IEM’s Hu utilizing machine learning to predict China’s imports and exports
Monday, August 26, 2024
Media Contact: Tanner Holubar | Communications Specialist | 405-744-2065 | tanner.holubar@okstate.edu
College of Engineering, Architecture and Technology researchers are set to begin a three-year project to measure and forecast China’s agricultural production, stocks and imports using machine learning.
A partnership between Oklahoma State University, Iowa State University and Cornell University, funded by the United States Department of Agriculture, leads to a project to understand the factors that impact China’s importing and exporting.
Dr. Guiping Hu — professor and head of the School of Industrial Engineering and Management and Donald & Cathey Humphreys Chair — is helping lead this project as one of the principal investigators.
The project will focus on studying data and then using machine learning to try to understand the factors that impact China’s imports and exports. Another goal is to make policy recommendations and share insights with farmers and other stakeholders.
Machine learning is an aspect of AI research that utilizes data and algorithms that allow the program to improve its accuracy by imitating the way humans learn.
“Using the data that's available through the importing and exporting control system, the research goal is to understand what some of the factors are that impact the importing and exporting relationship,” Hu said.
Hu said she pursues interdisciplinary research when possible, and this project brings economists and engineers together.
Hu studied the imports and exports of mining and textile industries using machine learning while at ISU, which served as a basis for the new project studying China’s agricultural economy.
There are traditional economic analysis models that can achieve this type of forecast. This project will use an innovative aspect of cutting-edge machine learning and data analytics tools to try and achieve the same result.
Machine learning methods can improve the accuracy of models and predictions compared to traditional methods. They also provide better insight when models are designed.
The project will utilize high-quality data, which is a structured database that has been vetted and rigorously collected. There are some kinds of data that may be missing from the database, such as policy information or information that is anecdotal.
Hu said those types of data will be structured or incorporated in a way that ensures the data is more informed.
The dataset being used was collected through the help of government agencies on international trading and nonprofit organizations.
The team will look at historical data to study how things have played out over time, and then use machine learning to consider factors that could result in a different outcome.
There are three levels of analysis for this project: descriptive, predictive and prescriptive. Descriptive is understanding what occurred using historical data and trying to understand the relationship between the data and trends.
Predictive analysis is taking historical data, looking at factors that changed and using the understanding of the relationship between the data and trends to create a prediction about what could happen in the future.
Prescriptive analysis is taking what is known about what has happened in the past, what could happen in the future and looking at ways that could be changed to improve it.
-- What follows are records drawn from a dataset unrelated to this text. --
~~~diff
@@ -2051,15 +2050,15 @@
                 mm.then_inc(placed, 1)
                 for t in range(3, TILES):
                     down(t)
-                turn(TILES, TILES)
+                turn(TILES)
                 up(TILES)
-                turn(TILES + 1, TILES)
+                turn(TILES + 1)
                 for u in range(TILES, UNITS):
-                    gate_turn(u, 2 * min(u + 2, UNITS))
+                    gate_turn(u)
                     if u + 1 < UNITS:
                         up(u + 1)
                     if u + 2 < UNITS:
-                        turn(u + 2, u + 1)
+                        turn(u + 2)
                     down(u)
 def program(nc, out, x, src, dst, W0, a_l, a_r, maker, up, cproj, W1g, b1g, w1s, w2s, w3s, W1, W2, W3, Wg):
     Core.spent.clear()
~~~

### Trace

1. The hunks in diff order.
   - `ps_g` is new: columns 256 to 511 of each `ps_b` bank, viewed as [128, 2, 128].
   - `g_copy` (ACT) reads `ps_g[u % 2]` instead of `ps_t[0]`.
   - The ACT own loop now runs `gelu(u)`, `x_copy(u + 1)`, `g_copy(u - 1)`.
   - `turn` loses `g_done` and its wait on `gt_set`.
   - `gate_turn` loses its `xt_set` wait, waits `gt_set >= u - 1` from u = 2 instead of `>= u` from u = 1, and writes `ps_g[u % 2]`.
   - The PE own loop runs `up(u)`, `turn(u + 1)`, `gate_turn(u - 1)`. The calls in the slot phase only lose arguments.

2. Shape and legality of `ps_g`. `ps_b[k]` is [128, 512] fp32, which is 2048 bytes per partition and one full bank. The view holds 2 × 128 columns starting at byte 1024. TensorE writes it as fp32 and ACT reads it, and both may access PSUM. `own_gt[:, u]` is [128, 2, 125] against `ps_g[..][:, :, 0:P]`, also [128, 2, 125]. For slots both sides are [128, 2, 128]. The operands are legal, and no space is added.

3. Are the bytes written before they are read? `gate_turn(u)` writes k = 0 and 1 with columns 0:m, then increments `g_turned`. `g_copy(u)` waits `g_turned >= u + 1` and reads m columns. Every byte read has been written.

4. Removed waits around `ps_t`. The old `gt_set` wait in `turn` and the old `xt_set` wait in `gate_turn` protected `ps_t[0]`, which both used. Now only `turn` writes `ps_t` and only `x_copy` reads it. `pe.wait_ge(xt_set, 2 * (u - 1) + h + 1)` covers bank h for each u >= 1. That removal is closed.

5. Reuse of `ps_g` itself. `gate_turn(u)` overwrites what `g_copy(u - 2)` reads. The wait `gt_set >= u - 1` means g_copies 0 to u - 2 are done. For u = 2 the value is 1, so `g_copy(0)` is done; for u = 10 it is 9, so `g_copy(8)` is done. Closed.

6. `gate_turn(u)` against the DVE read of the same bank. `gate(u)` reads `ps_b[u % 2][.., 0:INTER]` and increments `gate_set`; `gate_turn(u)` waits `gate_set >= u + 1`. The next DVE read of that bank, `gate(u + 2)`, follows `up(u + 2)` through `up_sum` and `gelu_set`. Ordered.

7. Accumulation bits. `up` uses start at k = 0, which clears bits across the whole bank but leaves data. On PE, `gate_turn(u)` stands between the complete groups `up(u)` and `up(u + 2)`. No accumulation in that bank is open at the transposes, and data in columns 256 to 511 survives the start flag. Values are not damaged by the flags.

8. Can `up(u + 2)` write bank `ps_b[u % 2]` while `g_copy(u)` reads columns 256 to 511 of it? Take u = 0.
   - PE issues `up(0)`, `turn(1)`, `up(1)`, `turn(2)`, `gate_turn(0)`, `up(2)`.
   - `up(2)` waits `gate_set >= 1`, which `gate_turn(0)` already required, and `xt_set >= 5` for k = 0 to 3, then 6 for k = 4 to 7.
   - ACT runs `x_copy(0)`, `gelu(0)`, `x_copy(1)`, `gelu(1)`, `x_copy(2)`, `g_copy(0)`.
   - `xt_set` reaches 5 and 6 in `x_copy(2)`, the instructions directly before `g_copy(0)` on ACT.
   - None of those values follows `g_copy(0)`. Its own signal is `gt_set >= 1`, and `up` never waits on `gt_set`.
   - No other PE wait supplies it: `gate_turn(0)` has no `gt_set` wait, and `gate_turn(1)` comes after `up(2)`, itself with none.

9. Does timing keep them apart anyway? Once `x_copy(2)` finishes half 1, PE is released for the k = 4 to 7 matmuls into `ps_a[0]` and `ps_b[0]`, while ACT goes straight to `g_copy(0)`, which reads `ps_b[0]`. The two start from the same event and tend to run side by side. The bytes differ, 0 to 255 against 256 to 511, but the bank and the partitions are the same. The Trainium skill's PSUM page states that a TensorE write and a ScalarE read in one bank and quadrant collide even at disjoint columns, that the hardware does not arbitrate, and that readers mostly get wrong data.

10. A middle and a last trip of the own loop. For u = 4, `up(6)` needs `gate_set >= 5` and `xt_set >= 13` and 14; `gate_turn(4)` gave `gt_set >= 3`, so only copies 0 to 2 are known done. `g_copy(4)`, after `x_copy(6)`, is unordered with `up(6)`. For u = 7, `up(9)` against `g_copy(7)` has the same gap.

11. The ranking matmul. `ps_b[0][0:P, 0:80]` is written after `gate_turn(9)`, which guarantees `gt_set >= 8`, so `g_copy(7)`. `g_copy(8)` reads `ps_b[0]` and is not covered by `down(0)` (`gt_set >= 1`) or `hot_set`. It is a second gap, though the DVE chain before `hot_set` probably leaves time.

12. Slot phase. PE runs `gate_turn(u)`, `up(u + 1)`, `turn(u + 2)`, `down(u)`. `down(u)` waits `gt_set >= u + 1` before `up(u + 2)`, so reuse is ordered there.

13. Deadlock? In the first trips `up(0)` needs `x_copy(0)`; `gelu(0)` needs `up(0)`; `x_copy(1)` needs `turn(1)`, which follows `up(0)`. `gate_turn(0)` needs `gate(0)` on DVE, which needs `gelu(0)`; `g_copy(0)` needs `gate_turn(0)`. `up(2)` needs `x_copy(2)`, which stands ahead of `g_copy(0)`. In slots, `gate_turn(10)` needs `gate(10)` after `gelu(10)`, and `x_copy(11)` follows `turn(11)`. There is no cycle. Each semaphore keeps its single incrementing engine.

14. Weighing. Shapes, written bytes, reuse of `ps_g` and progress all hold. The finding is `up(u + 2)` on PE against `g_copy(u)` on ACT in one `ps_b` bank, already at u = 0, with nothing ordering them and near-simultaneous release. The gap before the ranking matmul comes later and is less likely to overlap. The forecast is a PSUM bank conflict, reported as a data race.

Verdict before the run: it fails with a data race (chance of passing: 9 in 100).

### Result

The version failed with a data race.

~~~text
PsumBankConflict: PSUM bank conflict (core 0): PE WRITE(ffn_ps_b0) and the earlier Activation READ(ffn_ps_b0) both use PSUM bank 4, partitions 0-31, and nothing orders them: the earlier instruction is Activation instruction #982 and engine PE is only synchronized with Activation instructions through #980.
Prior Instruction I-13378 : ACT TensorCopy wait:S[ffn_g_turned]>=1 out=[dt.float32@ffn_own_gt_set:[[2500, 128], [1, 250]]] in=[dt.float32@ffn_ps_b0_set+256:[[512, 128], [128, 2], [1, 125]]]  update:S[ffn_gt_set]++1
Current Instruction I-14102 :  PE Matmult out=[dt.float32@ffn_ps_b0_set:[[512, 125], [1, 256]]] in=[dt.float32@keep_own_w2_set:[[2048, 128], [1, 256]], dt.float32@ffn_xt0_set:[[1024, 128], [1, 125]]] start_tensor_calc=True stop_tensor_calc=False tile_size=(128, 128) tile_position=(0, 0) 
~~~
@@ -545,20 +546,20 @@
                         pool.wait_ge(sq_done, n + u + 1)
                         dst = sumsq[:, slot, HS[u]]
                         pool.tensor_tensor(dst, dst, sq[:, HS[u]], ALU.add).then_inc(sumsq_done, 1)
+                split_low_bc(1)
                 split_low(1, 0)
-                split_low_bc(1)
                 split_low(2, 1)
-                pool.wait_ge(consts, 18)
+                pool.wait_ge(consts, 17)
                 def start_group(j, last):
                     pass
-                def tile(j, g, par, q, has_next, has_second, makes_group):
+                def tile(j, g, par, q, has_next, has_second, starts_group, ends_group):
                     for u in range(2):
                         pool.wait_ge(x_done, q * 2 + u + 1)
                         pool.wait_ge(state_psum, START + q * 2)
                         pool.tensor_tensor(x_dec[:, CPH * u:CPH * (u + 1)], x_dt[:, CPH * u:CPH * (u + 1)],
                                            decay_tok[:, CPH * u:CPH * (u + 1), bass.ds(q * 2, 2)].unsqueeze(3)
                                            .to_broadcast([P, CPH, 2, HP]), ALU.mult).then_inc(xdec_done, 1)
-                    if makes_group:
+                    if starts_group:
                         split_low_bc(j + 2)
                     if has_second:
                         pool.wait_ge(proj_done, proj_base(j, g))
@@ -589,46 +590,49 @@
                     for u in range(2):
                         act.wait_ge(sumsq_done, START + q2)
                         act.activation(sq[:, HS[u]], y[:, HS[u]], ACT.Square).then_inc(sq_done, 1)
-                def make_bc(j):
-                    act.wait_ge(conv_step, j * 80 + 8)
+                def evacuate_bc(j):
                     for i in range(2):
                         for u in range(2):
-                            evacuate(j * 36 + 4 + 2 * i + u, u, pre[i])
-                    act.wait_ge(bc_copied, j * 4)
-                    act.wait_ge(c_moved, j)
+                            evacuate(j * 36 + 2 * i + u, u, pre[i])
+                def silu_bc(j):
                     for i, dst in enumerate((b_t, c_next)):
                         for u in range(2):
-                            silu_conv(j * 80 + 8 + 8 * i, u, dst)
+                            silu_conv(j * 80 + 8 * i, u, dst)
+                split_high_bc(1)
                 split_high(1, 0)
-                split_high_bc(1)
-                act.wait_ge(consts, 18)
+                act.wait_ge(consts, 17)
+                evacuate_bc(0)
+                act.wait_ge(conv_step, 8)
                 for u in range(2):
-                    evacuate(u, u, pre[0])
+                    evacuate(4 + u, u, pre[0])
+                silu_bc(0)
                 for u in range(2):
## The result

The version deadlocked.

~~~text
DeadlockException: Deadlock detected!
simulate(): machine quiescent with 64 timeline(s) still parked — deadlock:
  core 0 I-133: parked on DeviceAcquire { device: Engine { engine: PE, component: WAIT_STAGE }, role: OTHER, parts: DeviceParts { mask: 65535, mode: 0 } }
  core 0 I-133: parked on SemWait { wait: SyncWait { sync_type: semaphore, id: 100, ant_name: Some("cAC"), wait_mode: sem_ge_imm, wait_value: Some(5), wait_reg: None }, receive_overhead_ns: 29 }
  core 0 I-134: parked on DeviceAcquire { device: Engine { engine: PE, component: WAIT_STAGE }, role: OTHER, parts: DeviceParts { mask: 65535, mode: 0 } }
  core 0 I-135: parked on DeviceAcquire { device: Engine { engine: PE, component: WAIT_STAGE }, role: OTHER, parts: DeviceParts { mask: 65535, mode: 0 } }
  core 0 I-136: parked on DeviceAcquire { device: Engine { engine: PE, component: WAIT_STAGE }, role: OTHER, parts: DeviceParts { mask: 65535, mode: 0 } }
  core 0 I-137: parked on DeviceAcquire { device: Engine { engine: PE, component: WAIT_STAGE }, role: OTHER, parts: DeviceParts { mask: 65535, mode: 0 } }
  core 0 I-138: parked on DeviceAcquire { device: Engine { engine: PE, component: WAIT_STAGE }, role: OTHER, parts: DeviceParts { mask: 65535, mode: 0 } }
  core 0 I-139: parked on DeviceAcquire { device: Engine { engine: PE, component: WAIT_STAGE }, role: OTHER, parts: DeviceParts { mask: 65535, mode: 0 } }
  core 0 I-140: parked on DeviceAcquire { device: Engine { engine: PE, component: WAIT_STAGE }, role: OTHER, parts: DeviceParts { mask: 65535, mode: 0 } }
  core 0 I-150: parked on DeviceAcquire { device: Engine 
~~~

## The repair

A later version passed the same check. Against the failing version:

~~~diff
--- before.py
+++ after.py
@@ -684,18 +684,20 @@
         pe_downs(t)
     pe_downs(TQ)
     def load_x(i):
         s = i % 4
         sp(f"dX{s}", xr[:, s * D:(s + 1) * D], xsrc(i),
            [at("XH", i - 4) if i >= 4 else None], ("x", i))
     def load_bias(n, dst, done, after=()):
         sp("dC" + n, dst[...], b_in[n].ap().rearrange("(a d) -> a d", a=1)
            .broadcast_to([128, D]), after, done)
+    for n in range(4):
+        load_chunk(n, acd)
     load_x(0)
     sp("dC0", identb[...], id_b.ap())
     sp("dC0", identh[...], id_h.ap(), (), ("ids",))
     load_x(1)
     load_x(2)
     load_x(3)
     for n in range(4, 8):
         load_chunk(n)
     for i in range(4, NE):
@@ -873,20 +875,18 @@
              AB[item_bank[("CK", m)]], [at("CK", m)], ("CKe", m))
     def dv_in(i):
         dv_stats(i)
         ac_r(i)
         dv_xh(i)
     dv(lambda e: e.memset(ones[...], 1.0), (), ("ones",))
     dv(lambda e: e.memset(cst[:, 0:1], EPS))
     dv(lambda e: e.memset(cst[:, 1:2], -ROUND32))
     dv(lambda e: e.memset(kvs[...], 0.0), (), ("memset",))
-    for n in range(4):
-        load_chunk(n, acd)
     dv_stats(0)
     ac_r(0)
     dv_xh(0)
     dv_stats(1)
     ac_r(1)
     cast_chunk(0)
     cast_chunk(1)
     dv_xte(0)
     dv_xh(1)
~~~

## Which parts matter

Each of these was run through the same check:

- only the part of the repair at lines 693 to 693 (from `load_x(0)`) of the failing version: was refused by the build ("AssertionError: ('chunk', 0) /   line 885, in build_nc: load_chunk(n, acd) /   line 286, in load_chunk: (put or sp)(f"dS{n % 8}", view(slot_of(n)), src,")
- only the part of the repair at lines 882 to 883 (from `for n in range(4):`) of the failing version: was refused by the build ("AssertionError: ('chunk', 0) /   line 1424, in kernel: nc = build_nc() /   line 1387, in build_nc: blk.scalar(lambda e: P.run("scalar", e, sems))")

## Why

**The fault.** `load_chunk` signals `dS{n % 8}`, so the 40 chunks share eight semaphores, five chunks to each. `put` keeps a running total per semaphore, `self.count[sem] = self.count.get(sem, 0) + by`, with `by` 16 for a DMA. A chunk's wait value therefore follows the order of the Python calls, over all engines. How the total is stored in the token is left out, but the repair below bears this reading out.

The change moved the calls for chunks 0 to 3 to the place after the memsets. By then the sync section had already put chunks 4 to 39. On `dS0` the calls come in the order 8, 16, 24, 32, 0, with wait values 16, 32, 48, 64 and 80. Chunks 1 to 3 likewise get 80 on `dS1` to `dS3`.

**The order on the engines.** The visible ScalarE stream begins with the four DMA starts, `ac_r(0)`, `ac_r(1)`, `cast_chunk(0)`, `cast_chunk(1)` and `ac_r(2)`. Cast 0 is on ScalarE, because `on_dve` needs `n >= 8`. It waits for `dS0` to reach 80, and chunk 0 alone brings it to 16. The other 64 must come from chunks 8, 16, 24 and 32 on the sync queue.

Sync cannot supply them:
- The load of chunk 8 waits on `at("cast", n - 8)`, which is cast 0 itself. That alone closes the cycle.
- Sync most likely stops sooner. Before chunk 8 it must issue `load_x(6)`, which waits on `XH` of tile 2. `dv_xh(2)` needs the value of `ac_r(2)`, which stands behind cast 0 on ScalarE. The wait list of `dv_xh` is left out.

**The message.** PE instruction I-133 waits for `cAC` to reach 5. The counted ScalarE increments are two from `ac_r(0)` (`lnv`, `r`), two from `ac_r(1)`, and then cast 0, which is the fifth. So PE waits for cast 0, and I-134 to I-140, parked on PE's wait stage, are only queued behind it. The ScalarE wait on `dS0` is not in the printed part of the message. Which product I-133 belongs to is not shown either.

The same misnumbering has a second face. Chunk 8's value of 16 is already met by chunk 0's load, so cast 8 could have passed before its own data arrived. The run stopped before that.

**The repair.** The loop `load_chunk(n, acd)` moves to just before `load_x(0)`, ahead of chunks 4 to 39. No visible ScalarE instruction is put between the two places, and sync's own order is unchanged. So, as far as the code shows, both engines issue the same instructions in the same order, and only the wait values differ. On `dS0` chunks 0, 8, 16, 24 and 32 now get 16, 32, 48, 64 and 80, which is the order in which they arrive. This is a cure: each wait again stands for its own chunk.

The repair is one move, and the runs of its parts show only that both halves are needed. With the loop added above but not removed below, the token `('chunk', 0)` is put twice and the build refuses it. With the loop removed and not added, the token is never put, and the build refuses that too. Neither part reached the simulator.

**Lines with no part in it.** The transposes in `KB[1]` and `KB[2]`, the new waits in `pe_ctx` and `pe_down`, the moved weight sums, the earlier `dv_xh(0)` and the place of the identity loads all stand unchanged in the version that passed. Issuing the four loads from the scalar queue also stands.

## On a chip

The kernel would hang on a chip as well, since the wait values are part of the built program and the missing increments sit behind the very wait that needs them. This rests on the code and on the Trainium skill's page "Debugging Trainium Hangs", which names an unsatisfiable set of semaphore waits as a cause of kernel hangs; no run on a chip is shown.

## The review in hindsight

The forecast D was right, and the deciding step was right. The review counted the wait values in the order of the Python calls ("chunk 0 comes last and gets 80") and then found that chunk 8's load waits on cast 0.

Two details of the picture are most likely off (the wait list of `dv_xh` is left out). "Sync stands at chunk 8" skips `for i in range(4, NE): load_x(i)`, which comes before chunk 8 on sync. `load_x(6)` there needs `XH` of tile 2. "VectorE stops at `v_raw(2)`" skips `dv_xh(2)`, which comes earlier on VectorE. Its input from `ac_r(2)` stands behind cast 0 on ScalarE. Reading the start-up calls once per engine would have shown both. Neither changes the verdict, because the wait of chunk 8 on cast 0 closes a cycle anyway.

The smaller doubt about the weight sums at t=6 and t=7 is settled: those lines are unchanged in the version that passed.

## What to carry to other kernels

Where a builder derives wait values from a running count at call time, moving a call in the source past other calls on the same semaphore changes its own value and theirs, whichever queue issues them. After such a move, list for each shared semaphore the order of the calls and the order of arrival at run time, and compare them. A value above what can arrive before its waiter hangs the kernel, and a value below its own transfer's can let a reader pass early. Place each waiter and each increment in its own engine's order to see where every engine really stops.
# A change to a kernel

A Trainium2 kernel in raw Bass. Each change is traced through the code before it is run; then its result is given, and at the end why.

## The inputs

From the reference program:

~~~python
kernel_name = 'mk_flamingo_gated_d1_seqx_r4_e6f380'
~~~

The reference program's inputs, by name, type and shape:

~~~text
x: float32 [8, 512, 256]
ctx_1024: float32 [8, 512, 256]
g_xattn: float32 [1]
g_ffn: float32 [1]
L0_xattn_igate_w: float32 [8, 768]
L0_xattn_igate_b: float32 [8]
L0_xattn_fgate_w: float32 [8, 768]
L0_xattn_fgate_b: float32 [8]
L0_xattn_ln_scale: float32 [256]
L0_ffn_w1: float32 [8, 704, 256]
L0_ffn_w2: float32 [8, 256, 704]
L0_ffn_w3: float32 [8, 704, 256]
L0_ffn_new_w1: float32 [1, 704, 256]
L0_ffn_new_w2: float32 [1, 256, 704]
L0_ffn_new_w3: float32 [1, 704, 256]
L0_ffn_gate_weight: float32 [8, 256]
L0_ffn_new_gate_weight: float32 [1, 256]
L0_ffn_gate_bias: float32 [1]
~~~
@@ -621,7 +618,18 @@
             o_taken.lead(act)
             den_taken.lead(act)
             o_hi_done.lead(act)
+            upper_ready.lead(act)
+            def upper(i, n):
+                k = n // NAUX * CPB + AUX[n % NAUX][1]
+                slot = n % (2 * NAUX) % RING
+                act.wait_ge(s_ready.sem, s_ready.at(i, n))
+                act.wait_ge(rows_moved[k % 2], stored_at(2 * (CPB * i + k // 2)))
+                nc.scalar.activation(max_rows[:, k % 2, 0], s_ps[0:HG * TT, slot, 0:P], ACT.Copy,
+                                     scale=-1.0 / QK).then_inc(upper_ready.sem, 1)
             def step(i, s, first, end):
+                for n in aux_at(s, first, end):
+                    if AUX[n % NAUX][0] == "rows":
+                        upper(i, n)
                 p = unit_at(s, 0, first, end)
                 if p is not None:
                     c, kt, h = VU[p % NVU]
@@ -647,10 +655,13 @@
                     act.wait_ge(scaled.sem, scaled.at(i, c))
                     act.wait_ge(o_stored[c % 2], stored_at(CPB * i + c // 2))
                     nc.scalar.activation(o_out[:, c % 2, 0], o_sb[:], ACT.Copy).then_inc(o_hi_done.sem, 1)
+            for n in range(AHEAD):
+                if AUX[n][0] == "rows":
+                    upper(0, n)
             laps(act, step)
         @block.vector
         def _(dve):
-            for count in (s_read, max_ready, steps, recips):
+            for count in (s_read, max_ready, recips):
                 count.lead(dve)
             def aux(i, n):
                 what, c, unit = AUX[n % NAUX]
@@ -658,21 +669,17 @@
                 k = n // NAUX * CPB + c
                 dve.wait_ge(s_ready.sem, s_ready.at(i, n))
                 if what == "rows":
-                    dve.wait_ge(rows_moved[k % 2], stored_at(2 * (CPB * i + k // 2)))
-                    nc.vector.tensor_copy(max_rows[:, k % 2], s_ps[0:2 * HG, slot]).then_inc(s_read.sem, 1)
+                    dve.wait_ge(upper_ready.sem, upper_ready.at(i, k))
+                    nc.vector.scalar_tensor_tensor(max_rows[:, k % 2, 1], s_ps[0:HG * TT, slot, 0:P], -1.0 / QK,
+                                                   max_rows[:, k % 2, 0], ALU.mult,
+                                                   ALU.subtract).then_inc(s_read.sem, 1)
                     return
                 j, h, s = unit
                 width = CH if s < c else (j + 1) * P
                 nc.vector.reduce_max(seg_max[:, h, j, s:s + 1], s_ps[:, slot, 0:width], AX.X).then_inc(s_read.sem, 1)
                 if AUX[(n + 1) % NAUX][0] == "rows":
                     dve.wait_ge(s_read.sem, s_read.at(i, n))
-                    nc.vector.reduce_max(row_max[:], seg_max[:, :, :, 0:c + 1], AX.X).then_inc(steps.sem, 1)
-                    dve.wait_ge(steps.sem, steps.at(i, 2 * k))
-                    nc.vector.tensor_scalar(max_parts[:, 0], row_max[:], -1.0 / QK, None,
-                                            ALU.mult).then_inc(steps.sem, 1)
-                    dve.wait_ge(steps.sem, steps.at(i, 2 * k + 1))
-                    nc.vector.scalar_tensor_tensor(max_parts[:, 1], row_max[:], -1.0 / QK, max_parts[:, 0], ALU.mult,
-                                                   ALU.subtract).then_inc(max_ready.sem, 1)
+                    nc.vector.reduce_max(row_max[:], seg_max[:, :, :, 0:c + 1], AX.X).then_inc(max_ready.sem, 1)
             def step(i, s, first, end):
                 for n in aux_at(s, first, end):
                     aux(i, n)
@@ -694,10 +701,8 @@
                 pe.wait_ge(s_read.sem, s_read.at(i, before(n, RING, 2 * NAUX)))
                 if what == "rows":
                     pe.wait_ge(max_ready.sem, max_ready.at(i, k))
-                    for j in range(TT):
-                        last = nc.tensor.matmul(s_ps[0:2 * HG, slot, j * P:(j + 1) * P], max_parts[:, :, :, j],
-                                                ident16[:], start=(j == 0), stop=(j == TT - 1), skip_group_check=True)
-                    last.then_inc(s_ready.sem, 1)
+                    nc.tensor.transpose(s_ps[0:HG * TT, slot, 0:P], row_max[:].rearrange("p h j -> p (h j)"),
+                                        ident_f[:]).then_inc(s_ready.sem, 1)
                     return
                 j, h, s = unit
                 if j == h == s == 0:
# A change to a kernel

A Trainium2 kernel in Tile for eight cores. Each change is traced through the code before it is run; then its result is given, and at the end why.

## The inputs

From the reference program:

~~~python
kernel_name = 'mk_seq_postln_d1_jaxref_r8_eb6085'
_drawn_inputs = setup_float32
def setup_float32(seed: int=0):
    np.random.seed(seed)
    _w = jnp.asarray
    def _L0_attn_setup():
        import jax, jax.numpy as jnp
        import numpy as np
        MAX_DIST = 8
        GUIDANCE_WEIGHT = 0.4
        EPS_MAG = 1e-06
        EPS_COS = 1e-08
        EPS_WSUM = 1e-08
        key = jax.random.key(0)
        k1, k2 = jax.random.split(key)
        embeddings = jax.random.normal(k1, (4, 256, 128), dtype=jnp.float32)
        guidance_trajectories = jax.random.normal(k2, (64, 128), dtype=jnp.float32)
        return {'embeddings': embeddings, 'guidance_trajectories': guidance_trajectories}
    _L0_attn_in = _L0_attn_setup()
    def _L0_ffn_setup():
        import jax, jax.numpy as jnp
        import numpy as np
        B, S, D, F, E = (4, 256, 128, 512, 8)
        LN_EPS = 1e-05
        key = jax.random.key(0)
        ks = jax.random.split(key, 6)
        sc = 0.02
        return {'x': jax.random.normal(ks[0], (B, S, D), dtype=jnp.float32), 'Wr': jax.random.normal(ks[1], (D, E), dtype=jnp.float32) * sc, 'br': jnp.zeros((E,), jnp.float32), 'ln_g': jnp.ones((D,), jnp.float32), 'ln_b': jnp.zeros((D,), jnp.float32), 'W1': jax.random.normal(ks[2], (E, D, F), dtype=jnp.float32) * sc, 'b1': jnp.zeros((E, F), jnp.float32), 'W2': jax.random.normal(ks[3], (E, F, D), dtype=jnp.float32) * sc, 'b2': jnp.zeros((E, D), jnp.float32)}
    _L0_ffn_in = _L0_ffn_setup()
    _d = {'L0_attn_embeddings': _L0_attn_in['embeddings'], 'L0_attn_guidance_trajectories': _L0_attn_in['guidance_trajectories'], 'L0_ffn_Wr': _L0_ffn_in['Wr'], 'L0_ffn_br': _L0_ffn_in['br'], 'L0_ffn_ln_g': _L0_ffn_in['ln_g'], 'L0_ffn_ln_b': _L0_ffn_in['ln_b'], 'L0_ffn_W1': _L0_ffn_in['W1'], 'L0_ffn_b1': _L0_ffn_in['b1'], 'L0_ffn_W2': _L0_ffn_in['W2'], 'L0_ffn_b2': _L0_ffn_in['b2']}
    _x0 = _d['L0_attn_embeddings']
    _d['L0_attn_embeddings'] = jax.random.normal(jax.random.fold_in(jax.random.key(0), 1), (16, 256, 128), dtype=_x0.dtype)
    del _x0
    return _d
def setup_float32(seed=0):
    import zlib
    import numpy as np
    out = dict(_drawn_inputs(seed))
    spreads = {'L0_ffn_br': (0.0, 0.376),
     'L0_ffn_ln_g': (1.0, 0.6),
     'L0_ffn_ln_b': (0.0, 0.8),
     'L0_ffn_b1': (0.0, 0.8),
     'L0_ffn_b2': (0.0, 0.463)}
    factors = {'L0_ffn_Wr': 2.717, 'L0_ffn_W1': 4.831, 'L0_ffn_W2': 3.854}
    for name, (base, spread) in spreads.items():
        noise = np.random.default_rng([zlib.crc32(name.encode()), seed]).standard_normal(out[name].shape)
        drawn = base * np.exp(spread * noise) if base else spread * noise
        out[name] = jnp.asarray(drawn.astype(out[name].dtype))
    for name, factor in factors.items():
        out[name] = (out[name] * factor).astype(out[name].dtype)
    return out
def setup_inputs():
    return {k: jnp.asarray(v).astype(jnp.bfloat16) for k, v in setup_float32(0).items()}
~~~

Hu notes this would include asking a lot of what-if questions that could be related to policy making, policy recommendations and scenario analysis.
The first phase of the project will focus on descriptive analysis of the data. The team will focus on collecting data and understanding some of the factors that might not be represented in the data.
“Even with all those comprehensive data analyses or retrieving of those types of data, there might still be missing data,” Hu said. “For example, some of the policies and specific USDA regulations, it may not be directly representative. So, we may need to do what is called data engineering.”
The second phase will focus on descriptive and predictive analysis and looking at historical trends related to the data. The third phase will be both predictive and prescriptive, and will include analyzing scenarios, making policy recommendations and analyzing possible what-if scenarios.
A major focus of the research is to get to the point of making policy recommendations based on their findings.
“We are interested in addressing real-world problems and using data and some of the industrial engineering tools to generate insight so that the stakeholders can benefit from the research and analyses,” Hu said.